1.Identify the abandonment guarantee (within the meaning given by section 104 of the Finance Act 1991 (c. 31)) on the obtaining of which the expenditure was incurred.

2.Identify the liabilities covered by the guarantee.

3.Identify which of those liabilities relate to qualifying assets.

4.Identify the portion of the expenditure that it is just and reasonable to apportion to the liabilities identified under rule 3.

5.Identify the qualifying assets to which the liabilities identified under rule 3 relate.

6.Identify the use of those qualifying assets that has been (or is expected to be) non-excluded use.

7.Assume that expenditure is incurred on the provision of those qualifying assets and identify the proportion of the hypothetical expenditure that it would be just and reasonable to apportion to the use of those assets identified under rule 6.
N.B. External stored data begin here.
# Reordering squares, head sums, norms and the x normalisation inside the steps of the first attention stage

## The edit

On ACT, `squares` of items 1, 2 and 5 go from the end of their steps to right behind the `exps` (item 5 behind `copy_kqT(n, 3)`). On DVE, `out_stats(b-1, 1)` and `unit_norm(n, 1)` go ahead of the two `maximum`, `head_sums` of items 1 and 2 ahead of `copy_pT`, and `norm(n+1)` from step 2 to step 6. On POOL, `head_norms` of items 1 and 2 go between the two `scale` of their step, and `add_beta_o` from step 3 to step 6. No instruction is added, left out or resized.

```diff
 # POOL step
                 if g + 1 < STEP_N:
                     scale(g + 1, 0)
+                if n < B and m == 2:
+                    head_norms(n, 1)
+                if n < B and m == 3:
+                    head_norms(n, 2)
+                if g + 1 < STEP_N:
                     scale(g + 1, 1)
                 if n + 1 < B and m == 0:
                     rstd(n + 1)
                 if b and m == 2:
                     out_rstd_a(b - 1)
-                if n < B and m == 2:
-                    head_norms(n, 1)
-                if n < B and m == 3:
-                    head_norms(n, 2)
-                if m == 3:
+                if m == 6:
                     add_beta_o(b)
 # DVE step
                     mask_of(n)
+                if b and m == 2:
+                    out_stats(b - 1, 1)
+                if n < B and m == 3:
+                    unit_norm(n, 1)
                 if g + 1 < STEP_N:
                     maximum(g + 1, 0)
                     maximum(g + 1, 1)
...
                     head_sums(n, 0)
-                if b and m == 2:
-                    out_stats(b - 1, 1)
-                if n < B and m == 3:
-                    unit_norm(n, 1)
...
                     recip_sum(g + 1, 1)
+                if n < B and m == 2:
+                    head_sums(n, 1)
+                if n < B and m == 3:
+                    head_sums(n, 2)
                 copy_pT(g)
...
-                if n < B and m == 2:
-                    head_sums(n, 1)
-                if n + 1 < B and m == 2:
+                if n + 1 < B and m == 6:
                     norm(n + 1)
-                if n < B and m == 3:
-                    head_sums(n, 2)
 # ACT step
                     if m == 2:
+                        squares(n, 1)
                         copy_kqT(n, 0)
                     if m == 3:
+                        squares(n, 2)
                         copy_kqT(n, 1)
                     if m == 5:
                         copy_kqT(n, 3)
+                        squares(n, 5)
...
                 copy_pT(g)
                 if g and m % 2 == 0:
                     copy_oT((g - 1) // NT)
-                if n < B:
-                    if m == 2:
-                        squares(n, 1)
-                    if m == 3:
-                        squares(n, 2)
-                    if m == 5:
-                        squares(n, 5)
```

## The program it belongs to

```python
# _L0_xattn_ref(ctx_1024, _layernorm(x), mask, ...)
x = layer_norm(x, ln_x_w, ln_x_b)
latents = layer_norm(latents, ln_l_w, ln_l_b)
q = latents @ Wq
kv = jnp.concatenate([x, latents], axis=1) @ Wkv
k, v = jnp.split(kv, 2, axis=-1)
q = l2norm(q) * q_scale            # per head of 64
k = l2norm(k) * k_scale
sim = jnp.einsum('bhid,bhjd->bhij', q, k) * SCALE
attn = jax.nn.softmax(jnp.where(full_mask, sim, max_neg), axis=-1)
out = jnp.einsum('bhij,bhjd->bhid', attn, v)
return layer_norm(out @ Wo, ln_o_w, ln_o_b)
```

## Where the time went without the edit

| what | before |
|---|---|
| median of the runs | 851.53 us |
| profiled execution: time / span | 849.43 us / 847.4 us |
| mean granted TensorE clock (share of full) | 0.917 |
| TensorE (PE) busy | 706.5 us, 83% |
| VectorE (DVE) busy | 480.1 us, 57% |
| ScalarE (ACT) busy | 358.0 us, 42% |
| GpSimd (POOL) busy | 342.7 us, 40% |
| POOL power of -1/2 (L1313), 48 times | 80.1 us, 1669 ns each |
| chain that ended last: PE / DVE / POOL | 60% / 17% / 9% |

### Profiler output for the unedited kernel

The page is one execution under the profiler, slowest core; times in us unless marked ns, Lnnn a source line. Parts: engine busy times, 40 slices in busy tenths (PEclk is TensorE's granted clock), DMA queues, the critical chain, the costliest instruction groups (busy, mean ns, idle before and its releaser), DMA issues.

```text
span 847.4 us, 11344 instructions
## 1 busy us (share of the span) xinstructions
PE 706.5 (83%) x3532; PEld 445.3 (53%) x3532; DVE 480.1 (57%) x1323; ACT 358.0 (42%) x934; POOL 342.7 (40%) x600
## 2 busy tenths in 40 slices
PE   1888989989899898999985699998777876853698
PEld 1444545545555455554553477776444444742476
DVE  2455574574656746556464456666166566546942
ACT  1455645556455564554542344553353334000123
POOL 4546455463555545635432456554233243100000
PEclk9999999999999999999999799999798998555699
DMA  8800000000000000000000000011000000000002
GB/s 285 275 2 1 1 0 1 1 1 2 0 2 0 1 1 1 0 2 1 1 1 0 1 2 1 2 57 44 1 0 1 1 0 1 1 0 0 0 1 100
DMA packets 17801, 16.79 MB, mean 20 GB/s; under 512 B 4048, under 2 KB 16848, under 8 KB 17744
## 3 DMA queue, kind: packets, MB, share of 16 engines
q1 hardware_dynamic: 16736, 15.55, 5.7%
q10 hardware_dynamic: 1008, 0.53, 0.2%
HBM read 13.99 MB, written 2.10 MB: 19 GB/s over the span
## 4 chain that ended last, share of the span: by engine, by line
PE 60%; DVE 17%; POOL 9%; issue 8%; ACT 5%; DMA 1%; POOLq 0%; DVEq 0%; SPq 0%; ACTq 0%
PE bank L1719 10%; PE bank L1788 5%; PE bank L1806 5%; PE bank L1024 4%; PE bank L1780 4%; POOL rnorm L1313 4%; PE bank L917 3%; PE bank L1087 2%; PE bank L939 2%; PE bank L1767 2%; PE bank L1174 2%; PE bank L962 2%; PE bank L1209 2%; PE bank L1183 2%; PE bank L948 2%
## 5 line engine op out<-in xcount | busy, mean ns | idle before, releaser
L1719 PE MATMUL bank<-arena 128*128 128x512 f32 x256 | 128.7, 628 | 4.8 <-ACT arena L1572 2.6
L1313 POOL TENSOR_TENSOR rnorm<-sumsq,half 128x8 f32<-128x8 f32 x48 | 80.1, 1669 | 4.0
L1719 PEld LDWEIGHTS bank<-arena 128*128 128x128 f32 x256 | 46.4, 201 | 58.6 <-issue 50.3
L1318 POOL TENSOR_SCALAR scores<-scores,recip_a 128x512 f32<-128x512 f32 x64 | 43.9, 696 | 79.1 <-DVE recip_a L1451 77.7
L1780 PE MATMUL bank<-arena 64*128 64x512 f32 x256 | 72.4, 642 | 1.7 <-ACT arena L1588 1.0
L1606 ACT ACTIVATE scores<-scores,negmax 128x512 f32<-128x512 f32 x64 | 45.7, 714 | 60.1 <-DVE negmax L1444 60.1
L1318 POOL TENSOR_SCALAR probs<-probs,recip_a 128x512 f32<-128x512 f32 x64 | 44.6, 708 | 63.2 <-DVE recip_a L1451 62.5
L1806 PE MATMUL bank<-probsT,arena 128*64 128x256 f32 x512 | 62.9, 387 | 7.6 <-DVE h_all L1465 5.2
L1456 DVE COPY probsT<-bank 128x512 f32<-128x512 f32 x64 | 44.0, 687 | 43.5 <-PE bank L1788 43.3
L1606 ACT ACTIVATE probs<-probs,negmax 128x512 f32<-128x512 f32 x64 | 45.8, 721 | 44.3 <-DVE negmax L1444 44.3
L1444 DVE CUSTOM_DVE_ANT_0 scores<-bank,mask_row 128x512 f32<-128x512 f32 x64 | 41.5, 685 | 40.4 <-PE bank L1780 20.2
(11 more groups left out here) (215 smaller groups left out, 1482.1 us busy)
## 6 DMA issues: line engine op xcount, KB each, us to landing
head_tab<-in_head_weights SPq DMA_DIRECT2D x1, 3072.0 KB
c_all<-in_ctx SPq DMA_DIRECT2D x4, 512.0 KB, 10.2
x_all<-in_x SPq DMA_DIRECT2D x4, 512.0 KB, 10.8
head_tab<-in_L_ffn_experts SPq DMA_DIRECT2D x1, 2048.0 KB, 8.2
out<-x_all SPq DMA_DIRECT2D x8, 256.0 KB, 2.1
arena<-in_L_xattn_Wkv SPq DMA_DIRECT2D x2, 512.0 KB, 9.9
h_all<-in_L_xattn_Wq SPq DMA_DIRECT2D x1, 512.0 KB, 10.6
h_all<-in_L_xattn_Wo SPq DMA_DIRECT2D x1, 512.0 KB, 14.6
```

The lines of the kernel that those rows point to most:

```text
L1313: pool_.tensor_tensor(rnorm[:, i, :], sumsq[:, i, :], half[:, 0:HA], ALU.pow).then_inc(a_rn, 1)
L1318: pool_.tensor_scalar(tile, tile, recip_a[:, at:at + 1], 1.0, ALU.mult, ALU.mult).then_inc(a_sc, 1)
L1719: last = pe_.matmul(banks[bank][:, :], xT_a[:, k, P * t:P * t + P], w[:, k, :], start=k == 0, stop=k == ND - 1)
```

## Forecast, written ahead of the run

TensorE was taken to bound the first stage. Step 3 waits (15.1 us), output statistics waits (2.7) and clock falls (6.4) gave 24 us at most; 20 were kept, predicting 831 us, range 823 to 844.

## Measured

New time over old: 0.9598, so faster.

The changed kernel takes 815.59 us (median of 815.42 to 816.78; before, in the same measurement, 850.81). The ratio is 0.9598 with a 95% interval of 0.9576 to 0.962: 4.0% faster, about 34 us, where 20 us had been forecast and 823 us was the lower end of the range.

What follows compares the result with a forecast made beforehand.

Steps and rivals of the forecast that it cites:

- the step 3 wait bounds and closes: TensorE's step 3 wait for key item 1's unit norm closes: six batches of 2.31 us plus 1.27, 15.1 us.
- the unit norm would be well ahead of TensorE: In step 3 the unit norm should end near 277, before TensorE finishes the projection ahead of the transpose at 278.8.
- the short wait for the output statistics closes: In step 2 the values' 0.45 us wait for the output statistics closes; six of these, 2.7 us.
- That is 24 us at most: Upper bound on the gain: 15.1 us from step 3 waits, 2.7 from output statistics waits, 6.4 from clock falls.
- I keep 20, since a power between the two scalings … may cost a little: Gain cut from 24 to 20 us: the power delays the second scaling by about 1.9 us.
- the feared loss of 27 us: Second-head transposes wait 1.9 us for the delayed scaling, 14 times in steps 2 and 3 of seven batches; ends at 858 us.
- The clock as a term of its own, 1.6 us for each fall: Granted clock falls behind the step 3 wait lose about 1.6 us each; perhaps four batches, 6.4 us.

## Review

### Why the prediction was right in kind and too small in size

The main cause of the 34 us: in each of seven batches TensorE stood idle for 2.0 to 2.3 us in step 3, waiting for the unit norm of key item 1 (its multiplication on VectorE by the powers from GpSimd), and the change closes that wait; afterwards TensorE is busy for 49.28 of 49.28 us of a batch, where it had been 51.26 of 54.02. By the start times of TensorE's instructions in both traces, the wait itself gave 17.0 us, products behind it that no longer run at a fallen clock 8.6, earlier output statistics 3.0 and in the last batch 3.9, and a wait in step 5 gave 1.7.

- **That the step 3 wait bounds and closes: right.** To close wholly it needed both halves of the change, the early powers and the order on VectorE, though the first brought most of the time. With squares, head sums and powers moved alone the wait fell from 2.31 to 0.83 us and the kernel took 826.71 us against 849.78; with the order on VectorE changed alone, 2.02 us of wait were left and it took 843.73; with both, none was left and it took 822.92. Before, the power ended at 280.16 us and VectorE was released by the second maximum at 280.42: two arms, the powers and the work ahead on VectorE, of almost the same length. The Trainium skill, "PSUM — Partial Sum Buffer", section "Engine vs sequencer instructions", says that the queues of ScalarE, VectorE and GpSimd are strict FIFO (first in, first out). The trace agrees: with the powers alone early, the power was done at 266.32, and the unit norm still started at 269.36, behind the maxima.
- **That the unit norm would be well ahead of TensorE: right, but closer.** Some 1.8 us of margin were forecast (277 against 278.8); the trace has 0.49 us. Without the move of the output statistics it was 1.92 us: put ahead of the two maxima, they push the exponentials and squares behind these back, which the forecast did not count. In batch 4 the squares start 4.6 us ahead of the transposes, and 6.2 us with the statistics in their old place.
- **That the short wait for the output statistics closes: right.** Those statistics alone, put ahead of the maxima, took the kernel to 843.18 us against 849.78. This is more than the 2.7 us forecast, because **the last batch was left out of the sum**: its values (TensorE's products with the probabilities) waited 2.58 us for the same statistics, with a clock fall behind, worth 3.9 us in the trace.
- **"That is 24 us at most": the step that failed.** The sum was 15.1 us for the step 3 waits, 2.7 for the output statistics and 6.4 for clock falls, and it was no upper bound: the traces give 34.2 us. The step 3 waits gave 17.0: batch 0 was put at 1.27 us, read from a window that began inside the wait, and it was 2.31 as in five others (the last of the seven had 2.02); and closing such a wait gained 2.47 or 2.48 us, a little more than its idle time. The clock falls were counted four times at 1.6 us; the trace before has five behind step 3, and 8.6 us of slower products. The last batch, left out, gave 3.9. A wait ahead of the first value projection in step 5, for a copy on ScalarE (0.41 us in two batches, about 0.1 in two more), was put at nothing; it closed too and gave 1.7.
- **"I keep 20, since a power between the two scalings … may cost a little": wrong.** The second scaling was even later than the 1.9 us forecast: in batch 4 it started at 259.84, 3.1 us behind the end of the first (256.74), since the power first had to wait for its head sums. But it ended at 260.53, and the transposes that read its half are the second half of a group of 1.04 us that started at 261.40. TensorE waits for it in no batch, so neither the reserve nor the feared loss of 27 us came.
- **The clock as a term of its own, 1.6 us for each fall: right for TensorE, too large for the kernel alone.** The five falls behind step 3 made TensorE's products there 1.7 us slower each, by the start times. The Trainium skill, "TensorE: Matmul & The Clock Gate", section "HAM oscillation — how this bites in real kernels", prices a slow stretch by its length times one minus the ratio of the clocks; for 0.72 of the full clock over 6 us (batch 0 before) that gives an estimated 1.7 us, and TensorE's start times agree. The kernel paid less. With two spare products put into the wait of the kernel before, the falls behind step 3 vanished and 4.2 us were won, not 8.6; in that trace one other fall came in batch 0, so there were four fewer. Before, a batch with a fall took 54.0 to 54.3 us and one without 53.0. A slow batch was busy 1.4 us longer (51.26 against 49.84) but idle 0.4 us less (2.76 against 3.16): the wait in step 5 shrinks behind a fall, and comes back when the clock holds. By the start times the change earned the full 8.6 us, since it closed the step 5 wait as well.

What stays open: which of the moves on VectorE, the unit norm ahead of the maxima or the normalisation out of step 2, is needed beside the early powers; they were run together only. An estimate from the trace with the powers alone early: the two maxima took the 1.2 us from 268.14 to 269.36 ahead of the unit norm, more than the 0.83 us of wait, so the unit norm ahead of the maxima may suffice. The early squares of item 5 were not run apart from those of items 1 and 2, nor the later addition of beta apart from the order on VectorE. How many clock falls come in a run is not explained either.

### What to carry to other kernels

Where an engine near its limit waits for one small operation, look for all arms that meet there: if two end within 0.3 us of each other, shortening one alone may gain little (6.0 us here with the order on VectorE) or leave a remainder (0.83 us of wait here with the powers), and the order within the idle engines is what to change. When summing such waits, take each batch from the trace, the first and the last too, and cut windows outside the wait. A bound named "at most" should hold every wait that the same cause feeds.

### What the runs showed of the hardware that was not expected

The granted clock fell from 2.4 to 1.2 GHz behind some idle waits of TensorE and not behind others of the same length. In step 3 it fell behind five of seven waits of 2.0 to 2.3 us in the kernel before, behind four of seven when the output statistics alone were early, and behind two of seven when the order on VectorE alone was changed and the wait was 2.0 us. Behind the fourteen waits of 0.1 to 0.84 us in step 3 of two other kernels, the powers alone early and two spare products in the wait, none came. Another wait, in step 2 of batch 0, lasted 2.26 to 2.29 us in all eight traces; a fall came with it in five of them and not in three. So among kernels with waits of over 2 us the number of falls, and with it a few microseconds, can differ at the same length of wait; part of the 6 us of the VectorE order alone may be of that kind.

8.The portion mentioned in subsection (3D) above is then determined by multiplying—

(i)the portion identified under rule 4, by

(ii)the proportion (expressed as a fraction) identified under rule 7.

(3F)Any expenditure allowable under section 3 of this Act for the field by virtue of section 3(1)(i) or (j) of this Act shall be a portion of what it would otherwise have been.

(3G)That portion is determined in accordance with the following rules—

1.Identify the qualifying asset that is relevant to the incurring of the expenditure.

2.Identify the use of that qualifying asset that has been non-excluded use.

3.Assume that expenditure is incurred on the provision of that qualifying asset and identify the proportion of the hypothetical expenditure that it would be just and reasonable to apportion to the use of that asset identified under rule 2.

4.The portion mentioned in subsection (3F) above is then determined by multiplying—

(i)the expenditure, by

(ii)the proportion (expressed as a fraction) identified under rule 3.

(3H)In subsections (3E) and (3G) above—

(2)The amendments made by this section apply to expenditure incurred on or after 7th March 2001.